In 2011, when WhatsApp had "tens of millions" of users, the Financial Times said it had "done to SMS ... what Skype did to international calling." Now that the cross-platform messaging app has hit 250 million active users, that statement rings truer than ever.

WhatsApp is available for iPhone, BlackBerry, Windows Phone, Android and Nokia, so it's not limited to a platform like Apple's iMessage. The service lets you send messages to users on any of the supported platforms without paying anything except your standard mobile data fee (and, for some versions of the app, a one-time $1 fee). It has support for images, video messages, audio notes, group chat and more.

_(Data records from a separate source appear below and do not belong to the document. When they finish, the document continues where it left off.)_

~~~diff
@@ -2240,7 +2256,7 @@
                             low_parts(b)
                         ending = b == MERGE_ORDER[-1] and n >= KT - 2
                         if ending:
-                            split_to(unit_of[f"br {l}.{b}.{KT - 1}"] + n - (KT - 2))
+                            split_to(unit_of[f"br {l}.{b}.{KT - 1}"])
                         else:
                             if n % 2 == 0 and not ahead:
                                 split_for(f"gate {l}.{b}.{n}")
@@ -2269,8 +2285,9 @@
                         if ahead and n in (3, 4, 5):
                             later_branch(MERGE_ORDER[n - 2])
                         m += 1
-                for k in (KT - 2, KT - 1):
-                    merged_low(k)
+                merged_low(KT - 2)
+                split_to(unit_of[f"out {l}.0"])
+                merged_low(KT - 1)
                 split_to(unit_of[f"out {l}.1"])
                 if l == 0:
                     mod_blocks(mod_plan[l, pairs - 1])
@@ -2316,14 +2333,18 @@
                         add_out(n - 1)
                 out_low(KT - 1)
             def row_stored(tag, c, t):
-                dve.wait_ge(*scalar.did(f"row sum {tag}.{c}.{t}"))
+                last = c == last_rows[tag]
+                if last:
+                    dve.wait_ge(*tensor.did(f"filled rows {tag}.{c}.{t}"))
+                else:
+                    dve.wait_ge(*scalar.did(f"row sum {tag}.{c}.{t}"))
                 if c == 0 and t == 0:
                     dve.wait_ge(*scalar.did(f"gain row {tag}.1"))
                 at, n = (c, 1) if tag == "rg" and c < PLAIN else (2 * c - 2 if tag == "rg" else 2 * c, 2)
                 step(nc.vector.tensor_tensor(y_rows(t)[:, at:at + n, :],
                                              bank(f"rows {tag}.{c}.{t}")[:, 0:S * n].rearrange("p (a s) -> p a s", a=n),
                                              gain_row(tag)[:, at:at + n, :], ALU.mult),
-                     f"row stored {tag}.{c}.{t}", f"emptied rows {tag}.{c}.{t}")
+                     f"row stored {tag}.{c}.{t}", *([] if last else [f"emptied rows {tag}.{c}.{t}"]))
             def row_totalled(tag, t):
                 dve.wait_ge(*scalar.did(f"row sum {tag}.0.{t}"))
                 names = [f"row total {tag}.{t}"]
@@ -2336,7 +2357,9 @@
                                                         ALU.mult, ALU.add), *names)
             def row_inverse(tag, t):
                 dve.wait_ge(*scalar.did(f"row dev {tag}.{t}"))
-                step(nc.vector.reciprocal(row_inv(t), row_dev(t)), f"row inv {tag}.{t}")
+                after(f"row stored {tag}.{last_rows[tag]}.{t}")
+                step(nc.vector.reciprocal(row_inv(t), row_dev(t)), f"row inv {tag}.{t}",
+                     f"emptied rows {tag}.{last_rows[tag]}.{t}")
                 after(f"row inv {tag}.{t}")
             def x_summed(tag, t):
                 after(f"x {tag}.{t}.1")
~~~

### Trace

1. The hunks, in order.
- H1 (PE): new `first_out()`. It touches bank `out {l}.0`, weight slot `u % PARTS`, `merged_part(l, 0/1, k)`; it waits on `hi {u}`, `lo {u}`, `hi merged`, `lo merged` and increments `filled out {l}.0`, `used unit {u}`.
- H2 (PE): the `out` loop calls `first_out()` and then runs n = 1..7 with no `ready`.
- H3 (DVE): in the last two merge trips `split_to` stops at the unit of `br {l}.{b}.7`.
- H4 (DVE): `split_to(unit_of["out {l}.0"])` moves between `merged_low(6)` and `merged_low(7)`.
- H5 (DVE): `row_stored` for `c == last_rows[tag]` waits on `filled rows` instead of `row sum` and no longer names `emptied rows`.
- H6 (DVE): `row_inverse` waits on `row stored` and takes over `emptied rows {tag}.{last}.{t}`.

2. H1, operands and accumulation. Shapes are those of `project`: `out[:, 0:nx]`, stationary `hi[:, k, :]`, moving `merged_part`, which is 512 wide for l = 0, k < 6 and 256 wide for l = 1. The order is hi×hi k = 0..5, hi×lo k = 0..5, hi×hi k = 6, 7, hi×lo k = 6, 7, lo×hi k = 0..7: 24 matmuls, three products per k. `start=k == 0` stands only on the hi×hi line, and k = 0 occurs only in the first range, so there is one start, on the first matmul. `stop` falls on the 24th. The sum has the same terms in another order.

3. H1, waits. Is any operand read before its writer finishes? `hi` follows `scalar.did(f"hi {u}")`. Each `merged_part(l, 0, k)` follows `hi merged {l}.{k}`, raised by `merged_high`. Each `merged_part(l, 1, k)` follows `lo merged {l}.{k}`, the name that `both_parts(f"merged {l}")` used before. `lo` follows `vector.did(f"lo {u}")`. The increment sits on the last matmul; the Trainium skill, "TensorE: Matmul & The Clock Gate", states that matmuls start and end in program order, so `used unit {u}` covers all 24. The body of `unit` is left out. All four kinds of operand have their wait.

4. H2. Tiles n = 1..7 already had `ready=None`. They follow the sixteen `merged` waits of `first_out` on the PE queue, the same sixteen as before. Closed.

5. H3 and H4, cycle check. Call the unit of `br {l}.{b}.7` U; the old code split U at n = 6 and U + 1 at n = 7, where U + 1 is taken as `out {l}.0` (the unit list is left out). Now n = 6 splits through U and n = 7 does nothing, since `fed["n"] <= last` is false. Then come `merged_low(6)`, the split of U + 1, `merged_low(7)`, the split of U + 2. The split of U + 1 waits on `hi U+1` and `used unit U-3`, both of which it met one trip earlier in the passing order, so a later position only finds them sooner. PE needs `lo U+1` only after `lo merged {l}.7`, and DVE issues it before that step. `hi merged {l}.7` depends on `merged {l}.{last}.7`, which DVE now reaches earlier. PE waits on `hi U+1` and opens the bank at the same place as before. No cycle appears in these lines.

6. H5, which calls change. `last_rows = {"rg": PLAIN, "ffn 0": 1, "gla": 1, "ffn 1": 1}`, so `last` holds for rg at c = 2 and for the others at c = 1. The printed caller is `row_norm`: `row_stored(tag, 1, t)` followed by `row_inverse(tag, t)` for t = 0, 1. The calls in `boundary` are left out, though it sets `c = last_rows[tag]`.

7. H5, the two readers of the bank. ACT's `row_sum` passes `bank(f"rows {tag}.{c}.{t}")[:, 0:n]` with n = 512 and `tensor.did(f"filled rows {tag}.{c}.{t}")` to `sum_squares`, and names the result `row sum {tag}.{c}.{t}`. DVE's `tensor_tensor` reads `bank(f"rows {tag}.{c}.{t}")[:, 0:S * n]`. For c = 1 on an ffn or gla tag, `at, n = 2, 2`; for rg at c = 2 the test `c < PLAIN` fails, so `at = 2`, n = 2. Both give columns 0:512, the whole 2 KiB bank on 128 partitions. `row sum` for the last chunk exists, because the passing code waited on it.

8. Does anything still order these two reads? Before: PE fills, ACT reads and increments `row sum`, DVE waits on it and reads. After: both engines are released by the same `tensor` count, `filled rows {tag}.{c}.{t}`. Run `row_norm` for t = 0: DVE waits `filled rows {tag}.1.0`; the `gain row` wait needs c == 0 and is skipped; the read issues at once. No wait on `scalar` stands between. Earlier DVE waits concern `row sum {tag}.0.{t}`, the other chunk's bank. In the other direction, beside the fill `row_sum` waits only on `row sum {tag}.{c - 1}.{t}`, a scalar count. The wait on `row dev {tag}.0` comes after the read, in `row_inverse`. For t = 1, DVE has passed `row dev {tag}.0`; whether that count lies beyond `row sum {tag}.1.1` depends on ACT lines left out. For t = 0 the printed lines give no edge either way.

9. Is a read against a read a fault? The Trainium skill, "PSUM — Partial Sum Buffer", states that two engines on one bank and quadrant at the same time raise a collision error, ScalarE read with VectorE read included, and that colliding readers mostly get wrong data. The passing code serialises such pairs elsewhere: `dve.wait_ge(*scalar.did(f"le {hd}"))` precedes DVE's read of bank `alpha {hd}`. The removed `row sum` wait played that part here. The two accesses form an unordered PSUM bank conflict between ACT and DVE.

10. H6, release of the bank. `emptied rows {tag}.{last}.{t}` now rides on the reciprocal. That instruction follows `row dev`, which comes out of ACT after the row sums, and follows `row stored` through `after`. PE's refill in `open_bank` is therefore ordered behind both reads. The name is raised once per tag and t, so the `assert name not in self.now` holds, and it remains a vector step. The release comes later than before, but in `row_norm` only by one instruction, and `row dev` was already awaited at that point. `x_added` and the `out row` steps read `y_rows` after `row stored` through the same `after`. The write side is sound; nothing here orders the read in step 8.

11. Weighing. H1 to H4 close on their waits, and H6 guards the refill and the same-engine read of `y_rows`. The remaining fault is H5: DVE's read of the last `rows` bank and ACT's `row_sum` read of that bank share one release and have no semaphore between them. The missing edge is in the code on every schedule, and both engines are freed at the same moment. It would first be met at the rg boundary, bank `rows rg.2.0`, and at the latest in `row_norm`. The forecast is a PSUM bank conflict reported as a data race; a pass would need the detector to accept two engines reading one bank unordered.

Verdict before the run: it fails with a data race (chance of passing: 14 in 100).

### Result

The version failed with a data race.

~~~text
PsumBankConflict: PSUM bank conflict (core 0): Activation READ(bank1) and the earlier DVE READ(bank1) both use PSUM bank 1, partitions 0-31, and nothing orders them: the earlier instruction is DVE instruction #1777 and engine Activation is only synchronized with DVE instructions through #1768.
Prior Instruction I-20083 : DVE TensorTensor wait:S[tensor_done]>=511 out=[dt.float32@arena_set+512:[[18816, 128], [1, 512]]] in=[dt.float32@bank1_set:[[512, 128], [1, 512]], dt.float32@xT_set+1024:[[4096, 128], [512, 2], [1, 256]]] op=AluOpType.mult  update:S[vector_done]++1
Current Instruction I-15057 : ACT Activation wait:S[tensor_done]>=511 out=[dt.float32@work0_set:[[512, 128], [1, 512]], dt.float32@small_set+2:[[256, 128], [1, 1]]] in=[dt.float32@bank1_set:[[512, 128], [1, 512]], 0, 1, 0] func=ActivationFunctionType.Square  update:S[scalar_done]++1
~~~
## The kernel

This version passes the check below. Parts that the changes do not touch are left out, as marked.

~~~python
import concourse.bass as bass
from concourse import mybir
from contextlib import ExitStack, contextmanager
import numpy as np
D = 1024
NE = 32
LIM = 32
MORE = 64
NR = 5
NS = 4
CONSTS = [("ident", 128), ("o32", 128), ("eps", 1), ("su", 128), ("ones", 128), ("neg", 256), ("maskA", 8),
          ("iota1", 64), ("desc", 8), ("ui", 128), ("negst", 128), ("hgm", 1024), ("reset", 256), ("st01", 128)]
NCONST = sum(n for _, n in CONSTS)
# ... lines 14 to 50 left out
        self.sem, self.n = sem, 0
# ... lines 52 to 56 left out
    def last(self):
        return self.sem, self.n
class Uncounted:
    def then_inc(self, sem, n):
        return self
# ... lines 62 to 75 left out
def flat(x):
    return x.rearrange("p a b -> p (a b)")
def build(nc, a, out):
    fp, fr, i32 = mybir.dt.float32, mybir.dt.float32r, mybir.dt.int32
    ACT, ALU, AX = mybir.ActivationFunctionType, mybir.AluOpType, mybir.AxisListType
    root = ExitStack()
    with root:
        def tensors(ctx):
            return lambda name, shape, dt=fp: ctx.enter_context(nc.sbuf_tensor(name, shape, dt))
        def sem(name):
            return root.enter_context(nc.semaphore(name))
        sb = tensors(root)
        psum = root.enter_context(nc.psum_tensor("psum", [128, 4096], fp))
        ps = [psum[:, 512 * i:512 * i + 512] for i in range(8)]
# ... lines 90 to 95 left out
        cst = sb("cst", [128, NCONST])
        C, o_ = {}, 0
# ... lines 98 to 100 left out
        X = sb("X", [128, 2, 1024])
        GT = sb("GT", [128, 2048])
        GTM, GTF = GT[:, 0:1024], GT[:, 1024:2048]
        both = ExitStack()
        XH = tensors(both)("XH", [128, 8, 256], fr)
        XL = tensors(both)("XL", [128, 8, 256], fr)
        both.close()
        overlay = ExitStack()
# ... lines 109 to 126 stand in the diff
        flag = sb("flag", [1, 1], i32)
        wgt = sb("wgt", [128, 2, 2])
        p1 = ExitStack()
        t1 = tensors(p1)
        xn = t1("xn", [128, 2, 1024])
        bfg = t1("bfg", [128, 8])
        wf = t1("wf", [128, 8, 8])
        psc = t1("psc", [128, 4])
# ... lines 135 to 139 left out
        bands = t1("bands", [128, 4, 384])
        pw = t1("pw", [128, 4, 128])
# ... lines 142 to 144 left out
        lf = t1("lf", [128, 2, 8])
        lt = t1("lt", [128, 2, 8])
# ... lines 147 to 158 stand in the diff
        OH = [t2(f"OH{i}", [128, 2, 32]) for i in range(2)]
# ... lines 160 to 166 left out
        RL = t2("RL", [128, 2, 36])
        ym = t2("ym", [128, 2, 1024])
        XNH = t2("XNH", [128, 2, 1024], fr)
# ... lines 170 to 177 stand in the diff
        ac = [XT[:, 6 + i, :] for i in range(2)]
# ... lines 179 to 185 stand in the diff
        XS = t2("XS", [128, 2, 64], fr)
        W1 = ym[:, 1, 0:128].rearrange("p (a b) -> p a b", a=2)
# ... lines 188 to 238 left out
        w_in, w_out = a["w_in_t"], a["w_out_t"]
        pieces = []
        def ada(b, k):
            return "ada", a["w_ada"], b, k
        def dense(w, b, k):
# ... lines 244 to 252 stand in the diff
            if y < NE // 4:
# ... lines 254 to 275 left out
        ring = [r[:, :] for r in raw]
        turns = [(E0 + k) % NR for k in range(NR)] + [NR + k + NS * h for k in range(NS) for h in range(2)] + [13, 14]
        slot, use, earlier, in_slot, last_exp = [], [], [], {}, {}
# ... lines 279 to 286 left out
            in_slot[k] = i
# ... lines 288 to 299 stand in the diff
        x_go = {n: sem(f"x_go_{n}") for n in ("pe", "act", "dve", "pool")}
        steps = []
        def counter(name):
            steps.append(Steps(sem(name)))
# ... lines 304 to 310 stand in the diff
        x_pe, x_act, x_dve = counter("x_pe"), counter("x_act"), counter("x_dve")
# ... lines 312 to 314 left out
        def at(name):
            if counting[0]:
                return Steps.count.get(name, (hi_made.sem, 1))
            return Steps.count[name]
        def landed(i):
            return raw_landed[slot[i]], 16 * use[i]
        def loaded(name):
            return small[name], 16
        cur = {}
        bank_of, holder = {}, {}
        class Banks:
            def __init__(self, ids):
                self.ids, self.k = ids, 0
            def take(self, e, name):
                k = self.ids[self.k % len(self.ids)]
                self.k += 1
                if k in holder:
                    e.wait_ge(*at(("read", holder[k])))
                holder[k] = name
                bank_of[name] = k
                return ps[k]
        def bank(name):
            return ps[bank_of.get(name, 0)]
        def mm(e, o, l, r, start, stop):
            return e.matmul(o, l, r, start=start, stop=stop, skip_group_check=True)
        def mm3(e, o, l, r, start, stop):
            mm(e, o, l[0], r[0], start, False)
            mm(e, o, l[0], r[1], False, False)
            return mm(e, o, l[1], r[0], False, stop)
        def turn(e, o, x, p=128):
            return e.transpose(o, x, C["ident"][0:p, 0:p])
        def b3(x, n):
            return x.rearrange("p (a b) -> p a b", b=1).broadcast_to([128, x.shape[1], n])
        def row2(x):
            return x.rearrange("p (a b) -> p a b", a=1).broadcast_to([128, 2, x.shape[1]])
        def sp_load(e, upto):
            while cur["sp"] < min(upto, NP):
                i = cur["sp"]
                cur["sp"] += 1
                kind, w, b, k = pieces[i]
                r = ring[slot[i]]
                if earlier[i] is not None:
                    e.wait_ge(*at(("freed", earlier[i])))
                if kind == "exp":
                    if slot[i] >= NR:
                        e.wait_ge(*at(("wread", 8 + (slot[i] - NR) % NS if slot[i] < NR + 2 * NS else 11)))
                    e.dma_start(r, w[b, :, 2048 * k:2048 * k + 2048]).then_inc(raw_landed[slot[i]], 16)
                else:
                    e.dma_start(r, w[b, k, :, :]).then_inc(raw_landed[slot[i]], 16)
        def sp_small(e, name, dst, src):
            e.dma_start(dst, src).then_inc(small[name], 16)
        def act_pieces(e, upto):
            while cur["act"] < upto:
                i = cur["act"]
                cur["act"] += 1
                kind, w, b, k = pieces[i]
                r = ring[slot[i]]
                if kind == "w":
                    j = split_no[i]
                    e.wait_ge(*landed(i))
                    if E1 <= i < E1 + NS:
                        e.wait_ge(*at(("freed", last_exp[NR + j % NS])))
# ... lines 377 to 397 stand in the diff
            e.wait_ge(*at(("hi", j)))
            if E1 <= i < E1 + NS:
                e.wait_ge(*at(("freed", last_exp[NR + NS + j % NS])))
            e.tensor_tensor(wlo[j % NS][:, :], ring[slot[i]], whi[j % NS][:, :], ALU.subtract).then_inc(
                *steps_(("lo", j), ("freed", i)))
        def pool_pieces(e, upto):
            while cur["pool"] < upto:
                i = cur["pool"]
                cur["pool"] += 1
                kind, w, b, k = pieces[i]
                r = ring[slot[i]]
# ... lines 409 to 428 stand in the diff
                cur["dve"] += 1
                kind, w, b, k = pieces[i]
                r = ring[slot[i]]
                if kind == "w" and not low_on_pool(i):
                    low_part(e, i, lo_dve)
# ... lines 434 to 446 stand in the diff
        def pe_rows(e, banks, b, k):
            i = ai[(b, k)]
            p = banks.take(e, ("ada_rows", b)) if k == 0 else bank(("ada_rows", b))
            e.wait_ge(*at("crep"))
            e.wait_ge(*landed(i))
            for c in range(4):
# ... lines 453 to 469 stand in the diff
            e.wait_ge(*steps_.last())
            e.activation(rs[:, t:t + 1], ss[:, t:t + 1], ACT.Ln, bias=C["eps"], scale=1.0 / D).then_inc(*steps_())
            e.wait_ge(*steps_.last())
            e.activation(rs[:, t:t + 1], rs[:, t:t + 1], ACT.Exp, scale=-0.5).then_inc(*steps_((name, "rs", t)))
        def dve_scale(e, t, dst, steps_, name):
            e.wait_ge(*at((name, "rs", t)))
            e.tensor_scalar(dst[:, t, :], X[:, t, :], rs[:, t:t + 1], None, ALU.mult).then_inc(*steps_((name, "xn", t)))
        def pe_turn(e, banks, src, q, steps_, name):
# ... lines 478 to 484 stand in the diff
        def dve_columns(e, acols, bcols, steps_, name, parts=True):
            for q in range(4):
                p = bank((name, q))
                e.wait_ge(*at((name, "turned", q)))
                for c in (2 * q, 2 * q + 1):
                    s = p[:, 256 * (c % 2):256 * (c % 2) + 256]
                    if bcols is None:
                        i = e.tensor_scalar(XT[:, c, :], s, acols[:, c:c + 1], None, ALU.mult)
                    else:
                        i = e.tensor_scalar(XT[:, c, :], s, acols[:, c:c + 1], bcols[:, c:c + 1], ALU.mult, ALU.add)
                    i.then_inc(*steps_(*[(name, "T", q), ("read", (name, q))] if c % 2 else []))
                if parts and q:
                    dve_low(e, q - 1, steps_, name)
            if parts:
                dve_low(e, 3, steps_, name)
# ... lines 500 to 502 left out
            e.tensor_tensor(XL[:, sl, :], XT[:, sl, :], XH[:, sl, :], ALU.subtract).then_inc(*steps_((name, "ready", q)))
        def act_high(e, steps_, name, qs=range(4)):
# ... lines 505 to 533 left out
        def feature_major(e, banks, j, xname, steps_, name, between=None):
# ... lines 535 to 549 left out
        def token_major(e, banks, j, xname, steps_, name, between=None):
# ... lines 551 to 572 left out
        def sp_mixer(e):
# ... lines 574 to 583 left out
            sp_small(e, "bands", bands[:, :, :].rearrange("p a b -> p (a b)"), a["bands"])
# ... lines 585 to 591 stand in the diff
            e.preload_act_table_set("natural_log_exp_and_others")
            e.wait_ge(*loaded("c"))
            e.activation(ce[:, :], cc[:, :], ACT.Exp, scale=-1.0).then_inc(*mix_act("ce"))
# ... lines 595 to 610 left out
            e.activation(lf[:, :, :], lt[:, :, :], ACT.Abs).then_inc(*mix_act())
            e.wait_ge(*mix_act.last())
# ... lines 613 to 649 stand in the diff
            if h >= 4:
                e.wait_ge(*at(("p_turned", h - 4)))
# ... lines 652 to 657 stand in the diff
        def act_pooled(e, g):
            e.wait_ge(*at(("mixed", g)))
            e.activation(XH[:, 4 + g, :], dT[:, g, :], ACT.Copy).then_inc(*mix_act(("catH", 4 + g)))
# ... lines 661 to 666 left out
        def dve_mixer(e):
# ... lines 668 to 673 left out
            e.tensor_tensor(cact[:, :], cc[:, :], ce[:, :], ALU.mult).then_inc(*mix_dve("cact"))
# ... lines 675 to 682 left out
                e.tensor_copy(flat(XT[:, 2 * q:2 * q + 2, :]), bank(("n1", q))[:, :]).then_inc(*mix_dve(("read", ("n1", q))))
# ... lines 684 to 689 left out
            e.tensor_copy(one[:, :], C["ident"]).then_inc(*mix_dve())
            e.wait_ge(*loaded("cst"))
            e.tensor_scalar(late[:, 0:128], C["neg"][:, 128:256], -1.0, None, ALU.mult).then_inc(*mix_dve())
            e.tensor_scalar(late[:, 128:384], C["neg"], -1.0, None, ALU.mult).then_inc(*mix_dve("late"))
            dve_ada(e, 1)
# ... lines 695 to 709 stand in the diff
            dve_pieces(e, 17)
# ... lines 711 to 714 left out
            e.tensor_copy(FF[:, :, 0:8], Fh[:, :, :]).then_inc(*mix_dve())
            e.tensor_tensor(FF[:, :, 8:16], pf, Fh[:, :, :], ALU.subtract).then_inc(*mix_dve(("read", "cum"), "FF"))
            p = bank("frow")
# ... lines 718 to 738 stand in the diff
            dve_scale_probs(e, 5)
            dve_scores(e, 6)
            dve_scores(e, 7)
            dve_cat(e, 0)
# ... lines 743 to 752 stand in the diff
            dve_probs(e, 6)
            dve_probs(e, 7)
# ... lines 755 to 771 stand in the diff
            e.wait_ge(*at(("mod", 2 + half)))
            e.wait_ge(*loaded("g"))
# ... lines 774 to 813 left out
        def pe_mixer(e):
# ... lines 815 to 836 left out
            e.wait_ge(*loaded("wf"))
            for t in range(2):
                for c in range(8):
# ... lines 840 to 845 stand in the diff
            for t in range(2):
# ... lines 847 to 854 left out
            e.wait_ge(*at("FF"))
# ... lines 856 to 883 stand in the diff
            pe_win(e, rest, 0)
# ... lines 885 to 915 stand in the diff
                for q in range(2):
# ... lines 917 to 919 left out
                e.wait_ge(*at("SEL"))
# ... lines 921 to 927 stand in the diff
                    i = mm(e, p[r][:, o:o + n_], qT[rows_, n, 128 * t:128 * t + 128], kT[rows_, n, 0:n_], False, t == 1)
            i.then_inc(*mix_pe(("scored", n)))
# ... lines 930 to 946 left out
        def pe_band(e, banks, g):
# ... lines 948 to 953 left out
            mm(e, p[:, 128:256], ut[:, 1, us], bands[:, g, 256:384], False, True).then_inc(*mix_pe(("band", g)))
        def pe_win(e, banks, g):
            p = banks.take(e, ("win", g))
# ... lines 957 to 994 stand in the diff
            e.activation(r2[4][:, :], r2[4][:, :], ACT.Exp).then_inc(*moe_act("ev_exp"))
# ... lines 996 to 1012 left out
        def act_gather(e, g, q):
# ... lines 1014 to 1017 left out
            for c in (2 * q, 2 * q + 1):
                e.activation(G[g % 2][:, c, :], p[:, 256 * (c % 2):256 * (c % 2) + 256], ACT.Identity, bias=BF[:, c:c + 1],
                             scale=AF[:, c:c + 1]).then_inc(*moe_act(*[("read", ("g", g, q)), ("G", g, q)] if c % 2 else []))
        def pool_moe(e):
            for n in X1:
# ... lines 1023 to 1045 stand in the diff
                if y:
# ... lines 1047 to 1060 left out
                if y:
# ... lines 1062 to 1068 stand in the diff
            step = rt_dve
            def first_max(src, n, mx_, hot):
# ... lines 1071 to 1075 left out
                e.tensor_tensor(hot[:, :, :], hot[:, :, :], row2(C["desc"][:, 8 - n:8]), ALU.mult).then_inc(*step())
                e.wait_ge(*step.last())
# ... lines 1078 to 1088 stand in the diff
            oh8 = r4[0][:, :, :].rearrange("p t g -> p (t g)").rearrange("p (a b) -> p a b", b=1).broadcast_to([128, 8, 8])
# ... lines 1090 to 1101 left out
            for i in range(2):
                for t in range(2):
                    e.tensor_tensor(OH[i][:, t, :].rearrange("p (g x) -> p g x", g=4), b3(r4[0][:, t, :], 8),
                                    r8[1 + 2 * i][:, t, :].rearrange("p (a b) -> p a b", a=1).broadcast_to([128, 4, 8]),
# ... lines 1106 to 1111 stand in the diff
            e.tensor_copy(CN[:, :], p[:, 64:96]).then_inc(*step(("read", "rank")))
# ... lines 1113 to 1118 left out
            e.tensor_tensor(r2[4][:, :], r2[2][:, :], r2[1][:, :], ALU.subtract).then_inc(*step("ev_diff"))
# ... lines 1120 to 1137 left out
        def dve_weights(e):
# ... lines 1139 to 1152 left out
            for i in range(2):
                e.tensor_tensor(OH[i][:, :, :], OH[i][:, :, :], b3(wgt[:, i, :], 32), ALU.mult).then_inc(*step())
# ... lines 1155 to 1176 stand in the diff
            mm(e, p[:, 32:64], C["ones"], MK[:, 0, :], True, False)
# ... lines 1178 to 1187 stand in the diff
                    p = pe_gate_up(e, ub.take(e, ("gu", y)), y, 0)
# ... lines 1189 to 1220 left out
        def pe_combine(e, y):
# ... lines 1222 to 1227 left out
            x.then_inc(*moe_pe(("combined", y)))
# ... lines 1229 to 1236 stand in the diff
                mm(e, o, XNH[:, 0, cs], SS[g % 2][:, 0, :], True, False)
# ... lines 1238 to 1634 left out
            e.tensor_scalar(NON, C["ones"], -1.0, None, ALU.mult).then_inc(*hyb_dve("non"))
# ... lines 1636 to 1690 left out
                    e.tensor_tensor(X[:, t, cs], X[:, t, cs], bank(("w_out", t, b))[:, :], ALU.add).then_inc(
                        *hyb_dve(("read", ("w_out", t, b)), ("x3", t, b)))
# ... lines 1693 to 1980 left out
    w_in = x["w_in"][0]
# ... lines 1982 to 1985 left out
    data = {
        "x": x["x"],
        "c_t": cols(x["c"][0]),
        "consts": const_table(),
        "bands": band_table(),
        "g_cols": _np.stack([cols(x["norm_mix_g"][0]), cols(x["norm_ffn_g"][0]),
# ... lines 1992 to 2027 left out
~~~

Even though it launched only four years ago, in 2009, WhatsApp's userbase is impressive in comparison to other communication platforms. Video-chat service Skype, which launched in 2003, had 280 million active users as of October 2012. As it marked its seventh birthday in March, Twitter celebrated 200 million active users.

Much of WhatsApp's popularity can be credited to international users, who face high SMS costs while texting across borders. As you can imagine, that kind of workaround to traditional carriers stirs controversy on a couple of levels. In addition to depriving carriers of "revenue from international calls and texts," a recent Reuters report said, communication on the app is hard for states to monitor. Because of this, Saudi Arabia plans to block WhatsApp "within weeks" if the firm doesn't "comply with requirements set by the kingdom's telecom regulator."